Discussion

Why important?

Animals are confronted with objects of various sizes throughout their lives, including foods, conspecifics, and predators. Therefore, the ability to visually discriminate between items based on size differences is suggested to be substantially important in different behavioural contexts, such as food evaluation, social conflict, object manipulation and sexual selection. An animal’s ability to select the larger one of two fruit items can have significant impact on its fitness, and when competing with conspecifics, it may favour individuals who are better at selecting the larger fruit items.  

Limitations

Motivation

Often, individuals’ choices may be affected when the subject’s attention draws away from the target options by the presence of a ‘decoy’ or element of distraction, or when their motivation is affected. The monkeys in the present study also showed moments of distraction and loss of motivation by other monkeys and external factors, which could have affected their choices. Decreasing the size difference between the wooden blocks after every step, and therefore making it harder for the animals to retrieve the food reward, could have negatively affected the animals’ motivation. 

visual aquity

The visual acuity of primates can also be a limiting factor for making size discriminations with objects of very similar size, as it depends on the light condition under which it is measured. The spider monkeys in the present study were tested indoors, with no electric light available and occasionally cloudy weather. Therefore, these sub-optimal light conditions may have limited their visual acuity and made it more challenging for the spider monkeys to differentiate objects of similar size. 

Future research

Future research could expand upon these findings by examining the factors influencing individual differences in visual discrimination performance and learning patterns, such as previous experience, age, genetic background, or cognitive abilities. Experiments on the relation of fruit size to individual hand size could be performed. Further interspecies and intraspecies comparisons could offer a better understanding of the evolutionary background of these abilities. It would also be interesting to further explore presenting more natural shapes of wooden objects, which could increase performance as the monkeys are more familiar with natural than artificial shapes. Additionally, half of the monkeys could be trained to respond to the smaller wooden blocks and therefore receive the food reward when they choose these blocks, to compare the monkeys’ performances with the small and large blocks. Lastly, stimulus pairs with a big difference between the blocks and pairs with a small difference could be presented alternately to encourage the animals’ motivation.

What about other species?

Field studies suggest that other nonhuman primates, such as orang-utans, lemurs and langurs also prefer to consume larger fruits compared to smaller fruits of the same plant species and that chimpanzees, bonobos, olive baboons and macaques also have a well-developed ability to visually discriminate between three-dimensional objects that only differ in size.

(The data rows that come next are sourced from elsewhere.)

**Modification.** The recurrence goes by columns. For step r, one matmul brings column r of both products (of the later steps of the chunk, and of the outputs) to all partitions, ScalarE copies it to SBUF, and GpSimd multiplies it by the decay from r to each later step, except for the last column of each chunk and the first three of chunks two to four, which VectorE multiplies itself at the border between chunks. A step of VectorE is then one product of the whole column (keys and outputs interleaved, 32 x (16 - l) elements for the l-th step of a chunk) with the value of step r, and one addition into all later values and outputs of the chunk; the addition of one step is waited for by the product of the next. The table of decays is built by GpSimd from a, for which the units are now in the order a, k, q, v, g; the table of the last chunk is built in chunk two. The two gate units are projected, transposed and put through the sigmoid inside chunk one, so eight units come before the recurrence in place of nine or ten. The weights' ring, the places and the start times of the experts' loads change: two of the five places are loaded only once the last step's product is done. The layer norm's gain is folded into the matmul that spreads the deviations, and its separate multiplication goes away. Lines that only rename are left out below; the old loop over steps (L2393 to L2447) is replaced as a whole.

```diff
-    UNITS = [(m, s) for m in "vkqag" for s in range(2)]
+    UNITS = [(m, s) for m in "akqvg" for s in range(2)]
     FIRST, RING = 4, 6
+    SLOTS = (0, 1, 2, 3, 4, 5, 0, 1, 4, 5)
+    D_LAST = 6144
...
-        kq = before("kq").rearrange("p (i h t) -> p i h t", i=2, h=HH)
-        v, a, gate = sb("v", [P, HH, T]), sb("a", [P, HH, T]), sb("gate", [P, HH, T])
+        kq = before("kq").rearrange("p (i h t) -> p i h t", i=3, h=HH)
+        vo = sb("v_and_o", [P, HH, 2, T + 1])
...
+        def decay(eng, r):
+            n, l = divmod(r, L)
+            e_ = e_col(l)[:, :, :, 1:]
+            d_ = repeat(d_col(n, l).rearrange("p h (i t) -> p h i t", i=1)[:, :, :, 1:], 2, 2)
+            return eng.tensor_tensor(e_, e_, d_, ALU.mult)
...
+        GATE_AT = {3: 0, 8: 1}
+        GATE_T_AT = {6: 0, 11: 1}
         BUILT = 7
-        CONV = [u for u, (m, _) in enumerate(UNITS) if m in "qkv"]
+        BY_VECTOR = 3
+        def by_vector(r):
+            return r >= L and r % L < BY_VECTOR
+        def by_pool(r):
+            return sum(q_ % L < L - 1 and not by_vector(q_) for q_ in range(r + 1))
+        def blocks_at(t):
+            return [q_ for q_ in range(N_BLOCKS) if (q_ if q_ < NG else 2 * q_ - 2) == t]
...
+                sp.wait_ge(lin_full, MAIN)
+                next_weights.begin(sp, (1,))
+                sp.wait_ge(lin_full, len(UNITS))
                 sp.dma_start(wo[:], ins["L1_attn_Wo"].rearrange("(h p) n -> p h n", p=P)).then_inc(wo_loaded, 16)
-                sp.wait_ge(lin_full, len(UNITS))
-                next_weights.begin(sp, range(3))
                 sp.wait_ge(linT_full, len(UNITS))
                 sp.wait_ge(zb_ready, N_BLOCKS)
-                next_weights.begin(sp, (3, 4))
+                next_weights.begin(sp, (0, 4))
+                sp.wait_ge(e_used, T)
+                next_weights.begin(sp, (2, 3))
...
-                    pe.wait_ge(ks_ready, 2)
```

But not only primates have this ability. Also horses, albino rats, raccoons, sea lions and octopuses have been found to recognise size differences in objects.

Control

As primates are highly intelligent animals, they can use olfactory, auditory or visual cues for their decisions besides the sizes of the melon pieces and the sizes of the wooden blocks. This has not been thoroughly tested or controlled for. For example, the monkeys can notice the attention of the experimenter, which could have been avoided by wearing sunglasses during the experiment. To control for olfactory cues, the experimenter could have added a food reward to both boxes to avoid the animals making their decision on the odours in only one of the boxes. 

To conclude

A number of intrinsic and extrinsic factors may play a role in primate decision making and can influence a species’ size discrimination abilities. Overall, my findings are consistent with previous research on visual size discrimination in primates and contribute to our understanding of food selection in spider monkeys and their abilities to visually discriminate between differently sized objects used in other behavioural contexts. This can provide valuable insights into their adaptive capacities in dynamic environments. Spider monkeys need to be able to adapt their foraging behaviours to changes in tropical environments. The ability to visually discriminate between different sizes of food is not only advantageous but also essential to the spider monkeys’ survival in their natural habitats.